In this post, customers can go through the key aspects of a credit card dormant account. First, look at key benefits that make most individuals and business owners pay using their credit cards.

Key Benefits Of Credit Card

  • Build credit: Credit cards can help individuals to build their credit history. Using any credit facility is generally required for building credit. Good credit history and score enable customers to get mortgages, auto loans, and/or other credit cards. Apply online with greater limits and against lower interest rates comparatively.
  • Universal acceptance: Banks offer credit cards for personal as well as business use with the facility being universally acceptable.
  • Cash withdrawal: Cash withdrawal using credit cards means making ATM withdrawals. This facility is known as the cash advance facility. It is a helpful additional feature when one needs to pay for products or services in cash.
  • Save on actual costs of products using rewards and cashback offers: There are several credit card options available with banks. Individuals can choose a card as per their spending habits or usage, for example, cards with fuel surcharge waiver, railway surcharge waiver, airport lounge offer, ease of expense management in your company, or any other.

What is a Dormant Credit Card Account?

A dormant credit card account, also known as an inactive account, is an account without transactions for a specific period. If the cardholder doesn't use the card within a certain period, banks can declare it dormant and close the account.   Customers should note that the RBI does not consider the service charges or interest debited by the bank as valid transactions to keep a credit card account active. If customers have left their credit card lying dormant for quite some time, the card provider charges a fee for account maintenance. Generally, the account maintenance fee is deducted from the savings account linked to the credit card.

What is the Purpose Of Declaring An Account Dormant?

Dormant accounts are segregated and maintained in separate ledgers by banks. It is a step to reduce the risk of fraud using a credit card.

Read Also : Credit Card Bookings Transform Getaways into Adventures

When is a Credit Card Deactivated By The Bank?

There is no specific duration for which a bank waits before declaring a credit card account dormant. The period varies from institution to institution. While some credit card providers deactivate a credit card after six months of inactivity, others may wait for a period of up to twelve months.

Card issuers inform the customer before deactivating a credit card and grant them a few days to reactivate the card even after an extended period of inactivity. After a time when the cost incurred to maintain an account goes beyond the revenue generated, the issuer decides to deactivate a credit card and declares it a dormant account.

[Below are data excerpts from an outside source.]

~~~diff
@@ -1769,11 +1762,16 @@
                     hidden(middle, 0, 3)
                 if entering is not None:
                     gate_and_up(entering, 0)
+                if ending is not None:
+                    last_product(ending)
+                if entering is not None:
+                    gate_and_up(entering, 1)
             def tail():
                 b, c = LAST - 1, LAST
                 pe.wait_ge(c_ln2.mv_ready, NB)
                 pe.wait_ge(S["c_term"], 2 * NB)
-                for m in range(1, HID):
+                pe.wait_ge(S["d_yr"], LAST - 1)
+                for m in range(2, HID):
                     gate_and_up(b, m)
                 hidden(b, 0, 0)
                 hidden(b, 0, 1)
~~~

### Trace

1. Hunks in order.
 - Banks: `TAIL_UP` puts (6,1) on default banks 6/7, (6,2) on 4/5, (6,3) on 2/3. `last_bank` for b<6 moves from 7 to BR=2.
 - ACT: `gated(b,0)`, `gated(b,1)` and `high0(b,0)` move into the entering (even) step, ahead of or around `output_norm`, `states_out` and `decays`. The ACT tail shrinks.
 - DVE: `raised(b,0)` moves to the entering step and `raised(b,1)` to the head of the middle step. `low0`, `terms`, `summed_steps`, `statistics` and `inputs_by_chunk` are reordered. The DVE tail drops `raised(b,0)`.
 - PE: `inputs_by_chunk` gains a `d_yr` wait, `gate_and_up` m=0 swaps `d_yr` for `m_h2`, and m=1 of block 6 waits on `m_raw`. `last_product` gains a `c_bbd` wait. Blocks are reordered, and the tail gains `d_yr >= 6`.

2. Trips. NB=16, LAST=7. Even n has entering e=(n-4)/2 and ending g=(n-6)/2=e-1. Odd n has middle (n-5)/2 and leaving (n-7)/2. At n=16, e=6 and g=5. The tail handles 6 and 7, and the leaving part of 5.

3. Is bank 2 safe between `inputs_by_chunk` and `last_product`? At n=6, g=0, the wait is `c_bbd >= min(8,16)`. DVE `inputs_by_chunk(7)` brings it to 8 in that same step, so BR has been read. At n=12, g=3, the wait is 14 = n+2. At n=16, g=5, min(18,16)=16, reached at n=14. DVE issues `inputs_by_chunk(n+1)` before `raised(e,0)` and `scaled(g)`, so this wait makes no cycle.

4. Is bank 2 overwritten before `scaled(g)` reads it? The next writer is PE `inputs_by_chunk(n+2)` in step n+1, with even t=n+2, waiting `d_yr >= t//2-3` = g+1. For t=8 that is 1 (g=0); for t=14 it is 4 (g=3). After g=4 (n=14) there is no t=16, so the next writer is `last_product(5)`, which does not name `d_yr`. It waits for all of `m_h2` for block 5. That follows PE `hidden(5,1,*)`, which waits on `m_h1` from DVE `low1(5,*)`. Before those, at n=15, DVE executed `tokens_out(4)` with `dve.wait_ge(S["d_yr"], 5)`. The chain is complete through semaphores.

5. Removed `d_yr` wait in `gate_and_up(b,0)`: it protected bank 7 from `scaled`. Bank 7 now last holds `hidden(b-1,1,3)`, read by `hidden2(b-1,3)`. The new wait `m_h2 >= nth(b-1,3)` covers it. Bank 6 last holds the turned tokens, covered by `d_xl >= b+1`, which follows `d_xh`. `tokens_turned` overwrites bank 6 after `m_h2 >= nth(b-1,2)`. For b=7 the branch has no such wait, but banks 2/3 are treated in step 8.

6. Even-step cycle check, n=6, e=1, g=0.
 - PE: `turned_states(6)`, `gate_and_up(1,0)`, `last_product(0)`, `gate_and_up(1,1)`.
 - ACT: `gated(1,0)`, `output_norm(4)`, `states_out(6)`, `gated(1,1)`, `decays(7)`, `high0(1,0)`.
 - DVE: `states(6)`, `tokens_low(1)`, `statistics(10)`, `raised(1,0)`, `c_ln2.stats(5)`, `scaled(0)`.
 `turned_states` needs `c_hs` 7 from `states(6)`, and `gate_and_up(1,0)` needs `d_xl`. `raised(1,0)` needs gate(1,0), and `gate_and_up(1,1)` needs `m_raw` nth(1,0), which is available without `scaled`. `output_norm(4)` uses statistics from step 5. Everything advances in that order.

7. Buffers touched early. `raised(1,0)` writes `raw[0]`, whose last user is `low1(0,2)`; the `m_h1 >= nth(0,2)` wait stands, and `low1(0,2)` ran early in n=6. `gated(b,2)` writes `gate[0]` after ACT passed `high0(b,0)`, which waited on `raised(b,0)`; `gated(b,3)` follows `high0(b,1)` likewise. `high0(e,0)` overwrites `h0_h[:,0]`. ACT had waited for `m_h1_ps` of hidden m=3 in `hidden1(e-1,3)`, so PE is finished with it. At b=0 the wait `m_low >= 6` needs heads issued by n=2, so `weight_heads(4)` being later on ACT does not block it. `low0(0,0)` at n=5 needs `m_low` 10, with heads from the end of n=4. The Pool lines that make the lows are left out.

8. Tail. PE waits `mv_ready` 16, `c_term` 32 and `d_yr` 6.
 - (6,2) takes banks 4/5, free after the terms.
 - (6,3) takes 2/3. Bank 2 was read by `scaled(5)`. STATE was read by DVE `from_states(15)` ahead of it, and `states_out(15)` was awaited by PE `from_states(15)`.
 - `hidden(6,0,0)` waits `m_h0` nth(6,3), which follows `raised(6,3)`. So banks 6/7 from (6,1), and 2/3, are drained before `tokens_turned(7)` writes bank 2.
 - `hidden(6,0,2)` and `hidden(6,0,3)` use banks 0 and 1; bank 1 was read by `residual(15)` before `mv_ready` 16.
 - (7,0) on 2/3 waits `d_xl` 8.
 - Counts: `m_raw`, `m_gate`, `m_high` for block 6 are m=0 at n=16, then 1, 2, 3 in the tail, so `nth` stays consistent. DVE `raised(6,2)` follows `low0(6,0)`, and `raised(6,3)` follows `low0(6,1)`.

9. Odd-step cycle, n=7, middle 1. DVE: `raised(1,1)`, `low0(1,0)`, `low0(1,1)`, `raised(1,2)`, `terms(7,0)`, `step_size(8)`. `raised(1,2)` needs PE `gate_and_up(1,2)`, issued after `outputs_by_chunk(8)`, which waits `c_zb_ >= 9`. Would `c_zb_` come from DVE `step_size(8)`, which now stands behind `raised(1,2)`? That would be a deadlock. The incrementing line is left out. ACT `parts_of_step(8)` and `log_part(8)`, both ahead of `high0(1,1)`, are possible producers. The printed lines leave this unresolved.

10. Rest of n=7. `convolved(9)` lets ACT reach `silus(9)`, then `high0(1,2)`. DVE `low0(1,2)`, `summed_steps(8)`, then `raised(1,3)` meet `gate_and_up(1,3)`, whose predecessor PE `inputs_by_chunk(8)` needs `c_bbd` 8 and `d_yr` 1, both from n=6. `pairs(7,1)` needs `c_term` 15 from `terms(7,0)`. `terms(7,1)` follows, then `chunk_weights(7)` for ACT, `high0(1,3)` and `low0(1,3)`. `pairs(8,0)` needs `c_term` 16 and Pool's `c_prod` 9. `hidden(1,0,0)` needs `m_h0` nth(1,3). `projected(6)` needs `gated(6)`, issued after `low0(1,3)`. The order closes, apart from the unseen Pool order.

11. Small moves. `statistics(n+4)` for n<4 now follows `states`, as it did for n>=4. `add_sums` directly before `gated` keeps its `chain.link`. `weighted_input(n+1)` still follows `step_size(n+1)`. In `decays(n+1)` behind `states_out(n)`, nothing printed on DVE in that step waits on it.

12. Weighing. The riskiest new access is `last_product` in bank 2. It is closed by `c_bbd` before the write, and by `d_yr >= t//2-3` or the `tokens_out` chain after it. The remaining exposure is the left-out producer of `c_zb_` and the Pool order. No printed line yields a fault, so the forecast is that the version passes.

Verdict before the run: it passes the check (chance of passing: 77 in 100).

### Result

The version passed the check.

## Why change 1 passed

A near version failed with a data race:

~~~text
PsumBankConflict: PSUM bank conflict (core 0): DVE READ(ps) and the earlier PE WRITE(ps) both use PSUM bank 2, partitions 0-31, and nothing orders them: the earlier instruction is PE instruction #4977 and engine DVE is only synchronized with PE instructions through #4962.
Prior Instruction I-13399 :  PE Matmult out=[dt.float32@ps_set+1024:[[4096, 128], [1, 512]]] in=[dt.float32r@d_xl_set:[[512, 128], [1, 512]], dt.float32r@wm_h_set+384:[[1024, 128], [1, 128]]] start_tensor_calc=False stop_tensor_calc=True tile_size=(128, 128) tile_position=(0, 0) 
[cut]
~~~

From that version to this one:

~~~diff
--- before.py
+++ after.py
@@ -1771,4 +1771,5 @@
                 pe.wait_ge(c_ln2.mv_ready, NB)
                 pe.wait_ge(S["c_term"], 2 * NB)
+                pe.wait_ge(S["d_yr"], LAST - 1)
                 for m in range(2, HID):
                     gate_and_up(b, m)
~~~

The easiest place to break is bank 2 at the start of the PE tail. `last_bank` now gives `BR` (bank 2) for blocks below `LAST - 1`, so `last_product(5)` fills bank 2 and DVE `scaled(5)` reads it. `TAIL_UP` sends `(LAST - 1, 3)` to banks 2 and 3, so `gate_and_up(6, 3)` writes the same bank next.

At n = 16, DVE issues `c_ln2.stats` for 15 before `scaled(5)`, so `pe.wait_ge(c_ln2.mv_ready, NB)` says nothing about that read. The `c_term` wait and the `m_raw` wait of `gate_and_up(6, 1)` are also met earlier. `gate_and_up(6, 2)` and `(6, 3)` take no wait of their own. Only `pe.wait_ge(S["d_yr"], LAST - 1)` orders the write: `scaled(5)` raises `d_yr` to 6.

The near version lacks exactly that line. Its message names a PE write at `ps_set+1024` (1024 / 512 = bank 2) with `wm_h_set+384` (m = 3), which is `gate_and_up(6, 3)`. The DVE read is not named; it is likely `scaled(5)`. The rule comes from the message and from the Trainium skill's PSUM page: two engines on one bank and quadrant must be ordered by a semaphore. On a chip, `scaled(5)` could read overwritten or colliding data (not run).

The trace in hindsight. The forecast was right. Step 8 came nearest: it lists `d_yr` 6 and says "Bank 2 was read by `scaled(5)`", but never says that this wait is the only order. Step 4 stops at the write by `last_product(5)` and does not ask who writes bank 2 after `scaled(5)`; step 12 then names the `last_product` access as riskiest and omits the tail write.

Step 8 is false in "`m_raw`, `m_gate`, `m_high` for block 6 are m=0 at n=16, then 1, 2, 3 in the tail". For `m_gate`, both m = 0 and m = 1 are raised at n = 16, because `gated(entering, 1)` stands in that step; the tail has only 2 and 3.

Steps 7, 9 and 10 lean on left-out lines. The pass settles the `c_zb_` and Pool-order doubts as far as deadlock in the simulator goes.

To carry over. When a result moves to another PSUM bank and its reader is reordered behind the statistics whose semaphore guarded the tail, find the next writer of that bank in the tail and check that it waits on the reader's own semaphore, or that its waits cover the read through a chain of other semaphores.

When Should Customers Deactivate Their Credit Cards?

A cardholder can consider closing their credit card accounts under many conditions and save on unnecessary dormant account charges. A few of  conditions are mentioned below:

  • Customers can consider closing credit card accounts if the issuer charges a high annual fee.
  • It may be that a customer has several credit cards that they do not need anymore.
  • Some banks issue more than one credit card with the same credit limit, and customers can deactivate one of those.
  • In case, the customer has a large outstanding amount on their credit card and finds it challenging to make the payment. They can opt for a balance transfer facility with a low-interest rate and close the old account.

How Dormant Credit Card Accounts Impact Cardholder’s Credit Score

A dormant account decreases the cardholder's credit score and hinders further credit options. Credit cards come with a fixed credit limit. When the user makes any purchase using the credit card, the credit limit is blocked for that transaction amount and deducted from the overall credit limit on the card. The ratio of the used limit to the total credit limit is called the credit utilisation ratio. Experts suggest individuals keep this credit utilisation ratio below 30%.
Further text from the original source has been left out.